University of Arizona Health Sciences Innovation Building | Submitted by Kitchell Contractors
Tucson, Ariz.  
Region: ENR Southwest

Owner: University of Arizona
Lead Design Firm: CO Architects
General Contractor: Kitchell Contractors
Civil Engineer: John A. Martin & Associates
Structural Engineer: Martin White & Griffis Structural Engineers Inc.
MEP Engineer:  Affiliated Engineers Inc. 
Landscape Architect: Wheat Design Group
Construction Administration: Swaim and Associates


A congested site near three ongoing campus projects and three operating medical buildings required the Health Sciences Innovation Building team to attend weekly meetings with other project teams and the owner to ensure needed 24-hour access to campus buildings. The team building the $165-million interdisciplinary health care education and research facility also updated design models each week to demonstrate to the owner the difference between the guaranteed maximum price and schematic models. 

“With careful planning with trade partners, effective use of 3D modeling software and prefabrication, we were able to address multiple potential obstacles,” says Wayne Einbinder, regional executive for project general contractor Kitchell Contractors.

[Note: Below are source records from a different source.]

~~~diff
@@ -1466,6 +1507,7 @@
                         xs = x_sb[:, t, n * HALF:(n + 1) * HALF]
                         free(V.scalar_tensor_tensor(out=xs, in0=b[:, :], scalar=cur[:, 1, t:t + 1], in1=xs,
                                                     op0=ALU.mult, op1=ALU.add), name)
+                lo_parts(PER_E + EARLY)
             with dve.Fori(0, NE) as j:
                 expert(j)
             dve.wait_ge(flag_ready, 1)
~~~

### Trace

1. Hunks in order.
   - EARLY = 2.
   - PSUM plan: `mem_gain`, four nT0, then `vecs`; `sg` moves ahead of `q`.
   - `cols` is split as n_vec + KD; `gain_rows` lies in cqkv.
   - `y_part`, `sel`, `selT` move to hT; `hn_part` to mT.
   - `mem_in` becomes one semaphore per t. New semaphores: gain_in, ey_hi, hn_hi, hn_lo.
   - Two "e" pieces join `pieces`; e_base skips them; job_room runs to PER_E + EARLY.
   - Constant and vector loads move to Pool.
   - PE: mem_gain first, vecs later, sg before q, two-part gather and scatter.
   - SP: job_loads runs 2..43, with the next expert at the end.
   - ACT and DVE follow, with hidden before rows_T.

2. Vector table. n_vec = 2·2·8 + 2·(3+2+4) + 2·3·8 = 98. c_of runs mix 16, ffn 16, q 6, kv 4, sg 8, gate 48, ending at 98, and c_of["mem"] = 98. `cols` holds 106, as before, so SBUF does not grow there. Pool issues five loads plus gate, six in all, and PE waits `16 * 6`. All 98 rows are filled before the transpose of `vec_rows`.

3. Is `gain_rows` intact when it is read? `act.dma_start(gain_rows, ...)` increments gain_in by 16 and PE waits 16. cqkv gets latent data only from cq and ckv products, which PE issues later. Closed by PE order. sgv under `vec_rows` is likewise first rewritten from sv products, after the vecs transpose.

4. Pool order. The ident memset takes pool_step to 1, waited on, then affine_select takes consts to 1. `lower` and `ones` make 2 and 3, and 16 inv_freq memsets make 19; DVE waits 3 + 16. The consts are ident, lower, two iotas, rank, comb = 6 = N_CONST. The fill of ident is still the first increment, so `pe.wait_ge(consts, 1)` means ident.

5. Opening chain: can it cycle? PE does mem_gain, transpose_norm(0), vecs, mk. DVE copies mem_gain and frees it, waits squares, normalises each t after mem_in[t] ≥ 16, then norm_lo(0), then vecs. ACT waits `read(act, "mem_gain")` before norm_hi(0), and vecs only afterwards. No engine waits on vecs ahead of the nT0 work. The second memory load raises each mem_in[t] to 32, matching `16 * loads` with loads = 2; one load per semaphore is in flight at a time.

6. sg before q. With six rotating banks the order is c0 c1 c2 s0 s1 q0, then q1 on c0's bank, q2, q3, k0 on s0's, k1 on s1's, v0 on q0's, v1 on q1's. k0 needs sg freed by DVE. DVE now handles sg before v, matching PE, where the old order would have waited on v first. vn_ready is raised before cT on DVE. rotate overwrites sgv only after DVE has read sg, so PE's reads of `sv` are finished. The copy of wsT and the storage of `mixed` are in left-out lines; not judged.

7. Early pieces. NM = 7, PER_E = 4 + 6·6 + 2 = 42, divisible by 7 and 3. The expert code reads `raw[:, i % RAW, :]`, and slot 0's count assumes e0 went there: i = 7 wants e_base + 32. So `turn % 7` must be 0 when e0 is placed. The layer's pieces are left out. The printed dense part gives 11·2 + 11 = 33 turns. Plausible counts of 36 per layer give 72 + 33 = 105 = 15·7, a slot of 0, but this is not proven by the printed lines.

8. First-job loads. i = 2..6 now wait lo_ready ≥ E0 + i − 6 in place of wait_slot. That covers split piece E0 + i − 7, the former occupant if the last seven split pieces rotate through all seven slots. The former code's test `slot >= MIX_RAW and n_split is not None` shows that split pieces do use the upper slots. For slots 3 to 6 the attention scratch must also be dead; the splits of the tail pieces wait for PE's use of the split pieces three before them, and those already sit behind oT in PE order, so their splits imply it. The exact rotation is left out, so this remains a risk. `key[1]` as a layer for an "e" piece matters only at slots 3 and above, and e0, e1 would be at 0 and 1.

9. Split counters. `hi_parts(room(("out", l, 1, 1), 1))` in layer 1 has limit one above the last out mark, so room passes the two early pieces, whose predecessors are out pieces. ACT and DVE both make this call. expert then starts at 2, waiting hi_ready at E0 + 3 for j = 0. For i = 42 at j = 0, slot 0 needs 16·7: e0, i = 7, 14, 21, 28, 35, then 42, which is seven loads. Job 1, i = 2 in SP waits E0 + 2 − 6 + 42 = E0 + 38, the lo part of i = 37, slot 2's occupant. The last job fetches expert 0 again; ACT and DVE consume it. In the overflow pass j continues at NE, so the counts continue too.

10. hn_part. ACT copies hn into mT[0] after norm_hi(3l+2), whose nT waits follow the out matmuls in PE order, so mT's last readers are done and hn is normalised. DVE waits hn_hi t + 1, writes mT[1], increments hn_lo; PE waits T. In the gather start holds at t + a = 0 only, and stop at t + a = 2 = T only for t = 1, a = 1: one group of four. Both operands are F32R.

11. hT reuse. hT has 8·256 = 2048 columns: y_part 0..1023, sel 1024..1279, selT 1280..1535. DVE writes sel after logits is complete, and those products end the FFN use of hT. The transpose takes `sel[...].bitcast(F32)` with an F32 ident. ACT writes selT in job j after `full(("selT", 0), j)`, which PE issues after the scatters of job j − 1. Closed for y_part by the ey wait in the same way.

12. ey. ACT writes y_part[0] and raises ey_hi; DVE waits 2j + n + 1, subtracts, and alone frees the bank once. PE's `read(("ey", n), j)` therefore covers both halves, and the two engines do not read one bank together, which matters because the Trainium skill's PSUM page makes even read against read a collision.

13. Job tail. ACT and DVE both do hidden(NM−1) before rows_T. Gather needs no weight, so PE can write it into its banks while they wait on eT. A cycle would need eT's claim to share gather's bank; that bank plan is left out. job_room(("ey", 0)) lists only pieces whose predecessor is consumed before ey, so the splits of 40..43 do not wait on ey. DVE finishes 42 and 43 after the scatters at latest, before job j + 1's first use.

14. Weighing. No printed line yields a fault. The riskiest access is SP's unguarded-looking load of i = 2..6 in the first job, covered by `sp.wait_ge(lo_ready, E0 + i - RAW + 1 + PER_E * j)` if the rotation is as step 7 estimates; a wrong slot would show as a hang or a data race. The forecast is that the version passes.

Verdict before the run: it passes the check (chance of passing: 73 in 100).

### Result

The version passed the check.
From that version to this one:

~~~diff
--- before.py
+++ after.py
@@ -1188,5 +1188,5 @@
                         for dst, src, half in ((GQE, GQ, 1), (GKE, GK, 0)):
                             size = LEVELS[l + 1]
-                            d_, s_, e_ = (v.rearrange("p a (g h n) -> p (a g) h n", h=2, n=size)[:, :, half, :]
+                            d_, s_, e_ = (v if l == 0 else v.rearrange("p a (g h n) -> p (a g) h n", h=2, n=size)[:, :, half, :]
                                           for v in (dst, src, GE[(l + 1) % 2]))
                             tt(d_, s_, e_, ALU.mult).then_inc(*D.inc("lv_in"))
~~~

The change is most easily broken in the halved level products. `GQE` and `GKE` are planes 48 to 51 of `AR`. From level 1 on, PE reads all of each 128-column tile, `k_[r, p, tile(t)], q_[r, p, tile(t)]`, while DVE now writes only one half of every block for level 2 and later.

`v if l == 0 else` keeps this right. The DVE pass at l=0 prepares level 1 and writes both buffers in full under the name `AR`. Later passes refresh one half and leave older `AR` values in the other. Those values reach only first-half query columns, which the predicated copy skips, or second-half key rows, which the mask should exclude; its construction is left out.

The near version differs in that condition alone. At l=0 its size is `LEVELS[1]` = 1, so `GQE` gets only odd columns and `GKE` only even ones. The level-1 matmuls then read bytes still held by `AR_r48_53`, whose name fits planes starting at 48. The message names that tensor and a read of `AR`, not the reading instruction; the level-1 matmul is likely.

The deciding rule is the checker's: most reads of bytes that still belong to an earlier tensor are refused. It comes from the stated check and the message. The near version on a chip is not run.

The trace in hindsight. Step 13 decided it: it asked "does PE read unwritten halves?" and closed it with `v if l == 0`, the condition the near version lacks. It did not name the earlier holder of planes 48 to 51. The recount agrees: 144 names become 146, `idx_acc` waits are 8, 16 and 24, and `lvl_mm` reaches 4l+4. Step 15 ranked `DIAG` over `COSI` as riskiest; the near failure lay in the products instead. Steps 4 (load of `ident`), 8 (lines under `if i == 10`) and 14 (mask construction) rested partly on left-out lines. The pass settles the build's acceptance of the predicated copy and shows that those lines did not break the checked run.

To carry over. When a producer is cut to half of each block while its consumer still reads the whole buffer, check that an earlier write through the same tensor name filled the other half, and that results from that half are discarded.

Many interior finishes, including engineered wood panels manufactured in Germany, “required ordering materials long before design was final,” he says. 

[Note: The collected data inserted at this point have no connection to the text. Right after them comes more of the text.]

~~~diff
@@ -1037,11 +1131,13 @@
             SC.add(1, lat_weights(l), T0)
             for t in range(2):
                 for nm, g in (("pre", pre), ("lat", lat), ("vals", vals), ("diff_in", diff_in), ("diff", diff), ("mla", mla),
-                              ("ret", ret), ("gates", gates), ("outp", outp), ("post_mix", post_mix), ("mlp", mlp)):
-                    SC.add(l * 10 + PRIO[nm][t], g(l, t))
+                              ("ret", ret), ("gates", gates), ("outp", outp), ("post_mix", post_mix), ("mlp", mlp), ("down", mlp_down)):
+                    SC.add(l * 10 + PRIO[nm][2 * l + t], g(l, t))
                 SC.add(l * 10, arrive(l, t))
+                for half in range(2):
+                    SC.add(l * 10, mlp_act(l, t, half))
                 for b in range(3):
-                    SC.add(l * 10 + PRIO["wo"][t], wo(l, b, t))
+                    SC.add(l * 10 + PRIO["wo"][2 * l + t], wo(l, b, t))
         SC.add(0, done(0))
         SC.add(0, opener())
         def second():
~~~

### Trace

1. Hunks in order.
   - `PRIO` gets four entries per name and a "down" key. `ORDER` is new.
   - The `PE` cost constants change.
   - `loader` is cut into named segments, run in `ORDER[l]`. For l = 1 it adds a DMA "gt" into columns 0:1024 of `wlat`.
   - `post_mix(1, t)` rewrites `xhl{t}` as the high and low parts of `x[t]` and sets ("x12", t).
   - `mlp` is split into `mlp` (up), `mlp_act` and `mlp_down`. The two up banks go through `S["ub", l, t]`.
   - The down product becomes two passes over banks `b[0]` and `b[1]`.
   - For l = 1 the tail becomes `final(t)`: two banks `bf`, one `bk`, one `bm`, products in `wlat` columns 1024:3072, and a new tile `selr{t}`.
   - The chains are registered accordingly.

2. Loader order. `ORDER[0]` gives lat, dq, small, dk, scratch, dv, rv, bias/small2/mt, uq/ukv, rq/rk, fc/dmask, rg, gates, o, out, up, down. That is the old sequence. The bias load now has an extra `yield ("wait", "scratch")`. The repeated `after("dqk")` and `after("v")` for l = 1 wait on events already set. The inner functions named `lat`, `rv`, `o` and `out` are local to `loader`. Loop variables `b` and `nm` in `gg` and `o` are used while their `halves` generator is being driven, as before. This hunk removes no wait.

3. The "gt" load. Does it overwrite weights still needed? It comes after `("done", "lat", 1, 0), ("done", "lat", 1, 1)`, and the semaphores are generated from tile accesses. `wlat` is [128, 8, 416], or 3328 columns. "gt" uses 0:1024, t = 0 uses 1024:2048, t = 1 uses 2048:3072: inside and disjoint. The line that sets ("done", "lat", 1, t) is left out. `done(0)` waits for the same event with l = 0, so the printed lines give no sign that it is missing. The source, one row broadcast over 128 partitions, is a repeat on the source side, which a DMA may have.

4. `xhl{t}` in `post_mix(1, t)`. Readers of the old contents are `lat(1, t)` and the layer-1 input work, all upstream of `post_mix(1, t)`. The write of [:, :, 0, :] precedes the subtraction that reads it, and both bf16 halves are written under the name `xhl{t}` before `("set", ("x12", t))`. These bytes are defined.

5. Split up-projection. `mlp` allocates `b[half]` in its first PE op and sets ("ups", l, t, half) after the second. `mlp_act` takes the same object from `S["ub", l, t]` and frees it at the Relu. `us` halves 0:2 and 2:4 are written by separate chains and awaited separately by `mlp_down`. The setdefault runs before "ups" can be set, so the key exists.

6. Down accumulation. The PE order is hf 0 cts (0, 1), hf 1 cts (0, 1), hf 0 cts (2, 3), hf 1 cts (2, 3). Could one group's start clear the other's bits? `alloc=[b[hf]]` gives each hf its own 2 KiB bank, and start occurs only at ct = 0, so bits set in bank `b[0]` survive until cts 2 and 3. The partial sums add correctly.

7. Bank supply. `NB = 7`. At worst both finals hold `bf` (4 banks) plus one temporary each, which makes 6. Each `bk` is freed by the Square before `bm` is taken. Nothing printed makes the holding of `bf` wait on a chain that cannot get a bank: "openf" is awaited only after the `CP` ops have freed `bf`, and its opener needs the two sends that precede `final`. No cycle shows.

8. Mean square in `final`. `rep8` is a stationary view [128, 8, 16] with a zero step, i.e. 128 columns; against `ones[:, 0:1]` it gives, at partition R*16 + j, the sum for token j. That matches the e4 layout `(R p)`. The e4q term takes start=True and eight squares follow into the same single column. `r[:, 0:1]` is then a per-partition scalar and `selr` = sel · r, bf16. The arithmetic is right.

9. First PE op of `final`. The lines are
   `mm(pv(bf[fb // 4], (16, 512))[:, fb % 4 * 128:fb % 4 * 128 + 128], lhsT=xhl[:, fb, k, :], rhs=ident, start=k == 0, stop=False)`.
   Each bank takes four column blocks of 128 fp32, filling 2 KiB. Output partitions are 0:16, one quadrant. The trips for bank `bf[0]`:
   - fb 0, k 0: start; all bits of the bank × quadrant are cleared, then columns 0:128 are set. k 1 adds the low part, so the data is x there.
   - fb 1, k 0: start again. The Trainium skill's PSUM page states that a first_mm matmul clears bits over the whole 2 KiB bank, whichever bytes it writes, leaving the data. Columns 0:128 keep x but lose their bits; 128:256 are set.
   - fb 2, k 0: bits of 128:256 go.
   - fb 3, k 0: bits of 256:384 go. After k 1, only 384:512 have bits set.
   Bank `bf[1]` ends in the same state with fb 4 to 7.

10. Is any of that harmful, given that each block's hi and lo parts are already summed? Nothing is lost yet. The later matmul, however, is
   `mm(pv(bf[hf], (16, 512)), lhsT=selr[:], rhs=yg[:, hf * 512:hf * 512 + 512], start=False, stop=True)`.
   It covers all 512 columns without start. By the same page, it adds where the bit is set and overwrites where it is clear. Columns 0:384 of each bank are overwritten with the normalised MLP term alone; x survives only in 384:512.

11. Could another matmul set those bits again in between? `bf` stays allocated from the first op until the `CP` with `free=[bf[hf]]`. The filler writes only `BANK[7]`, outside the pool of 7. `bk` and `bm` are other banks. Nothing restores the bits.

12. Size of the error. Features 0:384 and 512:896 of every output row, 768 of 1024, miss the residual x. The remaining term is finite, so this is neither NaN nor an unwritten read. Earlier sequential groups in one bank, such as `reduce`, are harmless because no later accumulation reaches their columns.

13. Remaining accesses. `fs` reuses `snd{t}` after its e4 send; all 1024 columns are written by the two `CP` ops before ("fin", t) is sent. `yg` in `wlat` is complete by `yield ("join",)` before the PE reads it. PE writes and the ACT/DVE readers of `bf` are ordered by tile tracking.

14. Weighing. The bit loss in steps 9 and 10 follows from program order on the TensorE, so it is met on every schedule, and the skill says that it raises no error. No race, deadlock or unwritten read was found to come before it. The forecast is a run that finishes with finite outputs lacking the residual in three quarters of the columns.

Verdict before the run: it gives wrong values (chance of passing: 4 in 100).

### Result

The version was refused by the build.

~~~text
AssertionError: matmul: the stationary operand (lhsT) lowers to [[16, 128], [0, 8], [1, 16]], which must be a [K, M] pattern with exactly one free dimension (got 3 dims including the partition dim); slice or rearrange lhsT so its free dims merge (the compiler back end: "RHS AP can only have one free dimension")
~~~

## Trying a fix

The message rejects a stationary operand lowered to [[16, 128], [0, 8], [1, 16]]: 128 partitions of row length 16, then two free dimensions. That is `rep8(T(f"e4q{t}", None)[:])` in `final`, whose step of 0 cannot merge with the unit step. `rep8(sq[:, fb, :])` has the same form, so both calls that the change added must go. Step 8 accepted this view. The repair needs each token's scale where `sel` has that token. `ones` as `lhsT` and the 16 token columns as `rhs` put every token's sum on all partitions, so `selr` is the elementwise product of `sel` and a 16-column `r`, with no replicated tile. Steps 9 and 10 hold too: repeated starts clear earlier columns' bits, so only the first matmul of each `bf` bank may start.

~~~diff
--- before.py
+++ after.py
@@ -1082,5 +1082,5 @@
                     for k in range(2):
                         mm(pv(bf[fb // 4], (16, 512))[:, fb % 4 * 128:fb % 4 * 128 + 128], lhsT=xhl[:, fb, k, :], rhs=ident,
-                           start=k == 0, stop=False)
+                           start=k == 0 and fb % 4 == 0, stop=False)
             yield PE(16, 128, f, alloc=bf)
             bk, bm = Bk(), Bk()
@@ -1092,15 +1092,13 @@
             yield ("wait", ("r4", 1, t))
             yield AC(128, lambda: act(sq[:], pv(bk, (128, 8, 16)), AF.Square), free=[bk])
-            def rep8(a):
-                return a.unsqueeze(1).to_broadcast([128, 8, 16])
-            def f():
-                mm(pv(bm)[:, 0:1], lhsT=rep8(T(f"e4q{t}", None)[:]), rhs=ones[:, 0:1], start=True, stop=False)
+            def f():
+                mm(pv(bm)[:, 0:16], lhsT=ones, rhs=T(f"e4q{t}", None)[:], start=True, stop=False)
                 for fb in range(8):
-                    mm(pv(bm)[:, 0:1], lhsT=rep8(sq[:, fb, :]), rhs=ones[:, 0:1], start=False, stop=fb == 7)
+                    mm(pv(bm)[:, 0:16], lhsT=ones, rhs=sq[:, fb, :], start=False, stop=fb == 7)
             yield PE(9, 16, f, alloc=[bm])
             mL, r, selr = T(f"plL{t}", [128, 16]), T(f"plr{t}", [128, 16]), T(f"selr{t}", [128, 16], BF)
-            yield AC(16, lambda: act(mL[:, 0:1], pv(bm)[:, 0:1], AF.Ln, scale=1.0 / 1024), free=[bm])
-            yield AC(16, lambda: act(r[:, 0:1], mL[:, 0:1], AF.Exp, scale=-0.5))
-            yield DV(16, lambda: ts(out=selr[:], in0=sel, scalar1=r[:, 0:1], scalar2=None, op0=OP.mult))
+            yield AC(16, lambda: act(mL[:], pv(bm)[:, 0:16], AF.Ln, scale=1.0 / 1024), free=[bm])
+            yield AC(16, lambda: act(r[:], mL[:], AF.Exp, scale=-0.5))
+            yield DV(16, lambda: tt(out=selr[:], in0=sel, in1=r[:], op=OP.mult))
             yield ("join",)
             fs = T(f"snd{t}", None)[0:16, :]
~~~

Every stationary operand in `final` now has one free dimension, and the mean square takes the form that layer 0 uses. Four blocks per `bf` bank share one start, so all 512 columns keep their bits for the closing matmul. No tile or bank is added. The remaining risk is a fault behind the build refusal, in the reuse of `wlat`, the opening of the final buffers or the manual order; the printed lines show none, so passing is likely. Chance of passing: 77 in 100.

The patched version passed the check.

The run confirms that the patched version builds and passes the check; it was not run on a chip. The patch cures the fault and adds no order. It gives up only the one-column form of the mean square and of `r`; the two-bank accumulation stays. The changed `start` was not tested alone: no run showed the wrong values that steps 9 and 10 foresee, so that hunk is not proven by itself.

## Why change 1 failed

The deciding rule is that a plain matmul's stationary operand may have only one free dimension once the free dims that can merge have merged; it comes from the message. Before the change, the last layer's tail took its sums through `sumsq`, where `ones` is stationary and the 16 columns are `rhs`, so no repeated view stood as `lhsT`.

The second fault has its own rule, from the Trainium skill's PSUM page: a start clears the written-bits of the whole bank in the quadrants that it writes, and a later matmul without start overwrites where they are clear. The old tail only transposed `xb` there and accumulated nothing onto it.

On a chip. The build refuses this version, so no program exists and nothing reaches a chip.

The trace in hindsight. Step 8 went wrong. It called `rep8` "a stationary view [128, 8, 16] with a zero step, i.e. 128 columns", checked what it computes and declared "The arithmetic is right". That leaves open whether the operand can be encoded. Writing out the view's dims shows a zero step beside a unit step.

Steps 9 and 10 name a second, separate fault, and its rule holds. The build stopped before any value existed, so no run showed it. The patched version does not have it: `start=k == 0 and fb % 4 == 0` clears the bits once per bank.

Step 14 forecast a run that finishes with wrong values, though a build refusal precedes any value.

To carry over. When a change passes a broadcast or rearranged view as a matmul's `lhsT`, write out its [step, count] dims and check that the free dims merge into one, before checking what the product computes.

Prefabricating 82% of interior walls and 69% of soffits off site addressed labor shortages and enabled schedule acceleration, says Einbinder, resulting in productivity gains of more than 30%. “The average time savings per floor for installation of walls and rough-in was reduced from approximately three to four weeks to just one week,” he says.

The 226,000-sq-ft building includes five outside concrete V-shaped columns with a maximum height of 144 ft, fully exposed. An exterior skin combines terra-cotta with three curtain wall combinations, and glazed systems with exposed concrete shafts. The curtain wall includes 10 different shapes of custom terra-cotta panels. “From the complex design to the interior finishes, this project was fun and challenging,” Einbinder says.